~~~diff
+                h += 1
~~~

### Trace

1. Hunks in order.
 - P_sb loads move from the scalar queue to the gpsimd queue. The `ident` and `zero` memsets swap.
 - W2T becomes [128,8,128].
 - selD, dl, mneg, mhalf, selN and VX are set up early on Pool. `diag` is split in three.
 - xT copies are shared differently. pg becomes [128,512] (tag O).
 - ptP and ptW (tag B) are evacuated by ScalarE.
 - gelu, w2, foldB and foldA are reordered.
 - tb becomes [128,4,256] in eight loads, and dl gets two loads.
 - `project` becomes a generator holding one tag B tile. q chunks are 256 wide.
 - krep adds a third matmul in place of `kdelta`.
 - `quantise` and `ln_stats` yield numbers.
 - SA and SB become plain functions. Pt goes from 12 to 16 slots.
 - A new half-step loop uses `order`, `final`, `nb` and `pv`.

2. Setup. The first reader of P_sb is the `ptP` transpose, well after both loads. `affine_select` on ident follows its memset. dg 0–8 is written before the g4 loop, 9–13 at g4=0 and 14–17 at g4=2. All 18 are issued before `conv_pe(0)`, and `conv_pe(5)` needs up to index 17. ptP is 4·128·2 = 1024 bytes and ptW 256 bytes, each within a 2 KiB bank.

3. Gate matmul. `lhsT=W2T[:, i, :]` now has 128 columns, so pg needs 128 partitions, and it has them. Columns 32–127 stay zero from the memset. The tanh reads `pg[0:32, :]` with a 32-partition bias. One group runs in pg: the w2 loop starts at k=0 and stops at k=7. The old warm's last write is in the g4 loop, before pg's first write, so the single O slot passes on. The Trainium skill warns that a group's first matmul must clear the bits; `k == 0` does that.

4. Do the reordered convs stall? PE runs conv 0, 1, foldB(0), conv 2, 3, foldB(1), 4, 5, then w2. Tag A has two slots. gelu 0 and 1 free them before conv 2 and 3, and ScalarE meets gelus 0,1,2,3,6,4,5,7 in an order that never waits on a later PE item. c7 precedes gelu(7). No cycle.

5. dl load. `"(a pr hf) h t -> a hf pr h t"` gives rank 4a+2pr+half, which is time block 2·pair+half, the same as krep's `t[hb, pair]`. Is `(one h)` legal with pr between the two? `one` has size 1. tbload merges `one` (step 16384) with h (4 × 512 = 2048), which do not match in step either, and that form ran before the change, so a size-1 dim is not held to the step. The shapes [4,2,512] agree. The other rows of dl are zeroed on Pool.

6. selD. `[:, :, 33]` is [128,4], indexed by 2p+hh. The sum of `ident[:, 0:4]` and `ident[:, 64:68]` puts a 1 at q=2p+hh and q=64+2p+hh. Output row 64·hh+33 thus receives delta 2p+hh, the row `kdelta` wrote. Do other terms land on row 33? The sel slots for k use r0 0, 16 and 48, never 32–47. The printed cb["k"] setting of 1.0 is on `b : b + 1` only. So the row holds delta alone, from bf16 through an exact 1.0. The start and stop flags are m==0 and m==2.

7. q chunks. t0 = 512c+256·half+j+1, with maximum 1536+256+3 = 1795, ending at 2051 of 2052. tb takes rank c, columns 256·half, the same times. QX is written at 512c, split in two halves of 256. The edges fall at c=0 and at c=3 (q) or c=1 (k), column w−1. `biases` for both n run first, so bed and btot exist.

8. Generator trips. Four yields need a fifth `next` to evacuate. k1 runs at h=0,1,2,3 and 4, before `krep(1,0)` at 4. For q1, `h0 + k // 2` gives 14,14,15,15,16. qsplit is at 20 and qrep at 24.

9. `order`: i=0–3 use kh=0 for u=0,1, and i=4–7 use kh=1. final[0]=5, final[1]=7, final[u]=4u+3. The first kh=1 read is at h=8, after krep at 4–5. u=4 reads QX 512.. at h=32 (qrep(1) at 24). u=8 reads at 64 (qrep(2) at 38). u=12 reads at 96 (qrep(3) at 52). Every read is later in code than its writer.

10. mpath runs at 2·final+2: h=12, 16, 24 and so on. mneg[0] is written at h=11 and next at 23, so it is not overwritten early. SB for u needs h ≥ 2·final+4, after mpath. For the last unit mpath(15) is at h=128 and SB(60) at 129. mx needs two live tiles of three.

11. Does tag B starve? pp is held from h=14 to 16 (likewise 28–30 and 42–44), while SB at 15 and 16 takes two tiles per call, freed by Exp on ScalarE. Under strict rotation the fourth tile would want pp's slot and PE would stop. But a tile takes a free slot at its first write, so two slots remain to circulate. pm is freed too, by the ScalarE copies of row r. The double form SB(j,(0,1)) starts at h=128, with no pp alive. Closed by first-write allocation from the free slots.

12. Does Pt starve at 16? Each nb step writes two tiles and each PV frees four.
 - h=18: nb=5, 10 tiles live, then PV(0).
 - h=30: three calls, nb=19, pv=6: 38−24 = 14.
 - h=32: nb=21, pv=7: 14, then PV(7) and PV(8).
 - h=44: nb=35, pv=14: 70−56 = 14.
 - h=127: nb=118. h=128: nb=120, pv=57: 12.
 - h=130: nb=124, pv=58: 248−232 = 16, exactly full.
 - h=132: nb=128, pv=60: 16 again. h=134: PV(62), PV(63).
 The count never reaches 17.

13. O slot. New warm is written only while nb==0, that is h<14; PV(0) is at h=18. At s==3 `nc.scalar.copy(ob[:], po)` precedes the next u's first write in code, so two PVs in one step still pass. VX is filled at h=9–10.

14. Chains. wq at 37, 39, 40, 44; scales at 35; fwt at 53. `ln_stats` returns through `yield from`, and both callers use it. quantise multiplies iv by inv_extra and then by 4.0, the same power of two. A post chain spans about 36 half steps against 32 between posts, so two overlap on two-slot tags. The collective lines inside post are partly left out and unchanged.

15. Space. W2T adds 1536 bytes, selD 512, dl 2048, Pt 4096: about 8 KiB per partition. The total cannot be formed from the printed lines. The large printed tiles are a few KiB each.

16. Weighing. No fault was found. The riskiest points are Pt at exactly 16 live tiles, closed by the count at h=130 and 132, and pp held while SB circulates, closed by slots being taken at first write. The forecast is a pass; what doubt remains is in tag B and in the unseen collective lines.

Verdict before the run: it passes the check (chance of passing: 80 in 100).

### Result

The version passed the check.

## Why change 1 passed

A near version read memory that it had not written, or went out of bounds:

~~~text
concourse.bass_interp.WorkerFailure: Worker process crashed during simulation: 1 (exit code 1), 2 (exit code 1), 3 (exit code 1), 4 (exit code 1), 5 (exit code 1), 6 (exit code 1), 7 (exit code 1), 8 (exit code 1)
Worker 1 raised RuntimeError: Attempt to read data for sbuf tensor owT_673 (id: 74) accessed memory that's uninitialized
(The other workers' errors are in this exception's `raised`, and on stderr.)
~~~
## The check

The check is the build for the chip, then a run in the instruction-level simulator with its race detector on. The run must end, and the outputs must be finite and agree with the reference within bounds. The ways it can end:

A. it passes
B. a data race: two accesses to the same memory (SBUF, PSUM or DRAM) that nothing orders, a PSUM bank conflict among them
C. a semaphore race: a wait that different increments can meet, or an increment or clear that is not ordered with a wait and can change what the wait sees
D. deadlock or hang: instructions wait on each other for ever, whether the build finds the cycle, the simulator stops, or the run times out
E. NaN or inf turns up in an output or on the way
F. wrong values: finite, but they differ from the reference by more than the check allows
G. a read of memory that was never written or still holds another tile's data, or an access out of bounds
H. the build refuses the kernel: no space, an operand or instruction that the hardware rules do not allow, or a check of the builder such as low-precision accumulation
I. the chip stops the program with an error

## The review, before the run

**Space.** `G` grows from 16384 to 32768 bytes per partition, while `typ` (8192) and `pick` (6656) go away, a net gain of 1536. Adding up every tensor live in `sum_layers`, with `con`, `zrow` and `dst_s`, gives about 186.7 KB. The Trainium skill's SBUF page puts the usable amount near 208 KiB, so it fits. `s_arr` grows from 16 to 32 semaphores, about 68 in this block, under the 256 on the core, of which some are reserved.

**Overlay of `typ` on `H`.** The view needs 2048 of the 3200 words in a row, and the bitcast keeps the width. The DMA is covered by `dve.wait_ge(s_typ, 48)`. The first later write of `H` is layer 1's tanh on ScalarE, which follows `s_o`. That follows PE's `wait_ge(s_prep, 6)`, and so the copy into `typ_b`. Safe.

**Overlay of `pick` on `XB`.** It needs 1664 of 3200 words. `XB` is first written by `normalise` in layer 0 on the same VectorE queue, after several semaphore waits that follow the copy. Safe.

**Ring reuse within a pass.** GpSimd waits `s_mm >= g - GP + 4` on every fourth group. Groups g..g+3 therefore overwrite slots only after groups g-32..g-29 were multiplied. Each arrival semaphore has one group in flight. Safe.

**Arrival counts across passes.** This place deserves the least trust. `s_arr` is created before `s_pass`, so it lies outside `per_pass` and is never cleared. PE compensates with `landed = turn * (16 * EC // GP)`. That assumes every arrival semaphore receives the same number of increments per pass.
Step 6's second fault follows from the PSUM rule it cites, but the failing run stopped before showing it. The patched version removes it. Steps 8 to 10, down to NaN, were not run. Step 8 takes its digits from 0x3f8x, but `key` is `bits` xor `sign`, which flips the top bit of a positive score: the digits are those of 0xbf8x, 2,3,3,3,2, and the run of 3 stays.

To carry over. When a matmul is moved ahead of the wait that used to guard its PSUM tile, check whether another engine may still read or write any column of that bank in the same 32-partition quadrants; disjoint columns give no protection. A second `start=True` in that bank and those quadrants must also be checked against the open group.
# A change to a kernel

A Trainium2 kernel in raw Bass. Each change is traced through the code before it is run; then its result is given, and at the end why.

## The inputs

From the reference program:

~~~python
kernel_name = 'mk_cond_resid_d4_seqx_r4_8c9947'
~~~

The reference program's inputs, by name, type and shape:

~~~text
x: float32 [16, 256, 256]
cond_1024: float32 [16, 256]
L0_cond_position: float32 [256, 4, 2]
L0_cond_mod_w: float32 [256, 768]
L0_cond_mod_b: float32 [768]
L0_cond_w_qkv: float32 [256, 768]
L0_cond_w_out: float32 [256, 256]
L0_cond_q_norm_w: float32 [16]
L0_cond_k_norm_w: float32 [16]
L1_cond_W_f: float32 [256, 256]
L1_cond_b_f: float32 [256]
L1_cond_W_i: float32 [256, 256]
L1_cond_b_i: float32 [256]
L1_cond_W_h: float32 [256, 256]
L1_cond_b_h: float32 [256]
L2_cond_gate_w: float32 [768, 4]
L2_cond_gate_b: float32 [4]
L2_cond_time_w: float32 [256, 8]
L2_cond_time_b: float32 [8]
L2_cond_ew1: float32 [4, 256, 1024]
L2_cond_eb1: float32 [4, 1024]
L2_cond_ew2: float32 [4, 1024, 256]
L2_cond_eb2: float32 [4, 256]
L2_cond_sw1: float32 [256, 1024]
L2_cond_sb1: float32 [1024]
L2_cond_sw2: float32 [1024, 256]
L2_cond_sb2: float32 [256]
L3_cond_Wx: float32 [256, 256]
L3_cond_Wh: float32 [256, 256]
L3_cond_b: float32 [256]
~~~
= = = = =
Set down, from the entries above, exactly the lines from the one with "5. dl load." up to and including the one with "8. Generator trips.", and no other lines.

_ANSWER TO THE EXERCISE_
5. dl load. `"(a pr hf) h t -> a hf pr h t"` gives rank 4a+2pr+half, which is time block 2·pair+half, the same as krep's `t[hb, pair]`. Is `(one h)` legal with pr between the two? `one` has size 1. tbload merges `one` (step 16384) with h (4 × 512 = 2048), which do not match in step either, and that form ran before the change, so a size-1 dim is not held to the step. The shapes [4,2,512] agree. The other rows of dl are zeroed on Pool.

6. selD. `[:, :, 33]` is [128,4], indexed by 2p+hh. The sum of `ident[:, 0:4]` and `ident[:, 64:68]` puts a 1 at q=2p+hh and q=64+2p+hh. Output row 64·hh+33 thus receives delta 2p+hh, the row `kdelta` wrote. Do other terms land on row 33? The sel slots for k use r0 0, 16 and 48, never 32–47. The printed cb["k"] setting of 1.0 is on `b : b + 1` only. So the row holds delta alone, from bf16 through an exact 1.0. The start and stop flags are m==0 and m==2.

7. q chunks. t0 = 512c+256·half+j+1, with maximum 1536+256+3 = 1795, ending at 2051 of 2052. tb takes rank c, columns 256·half, the same times. QX is written at 512c, split in two halves of 256. The edges fall at c=0 and at c=3 (q) or c=1 (k), column w−1. `biases` for both n run first, so bed and btot exist.

8. Generator trips. Four yields need a fifth `next` to evacuate. k1 runs at h=0,1,2,3 and 4, before `krep(1,0)` at 4. For q1, `h0 + k // 2` gives 14,14,15,15,16. qsplit is at 20 and qrep at 24.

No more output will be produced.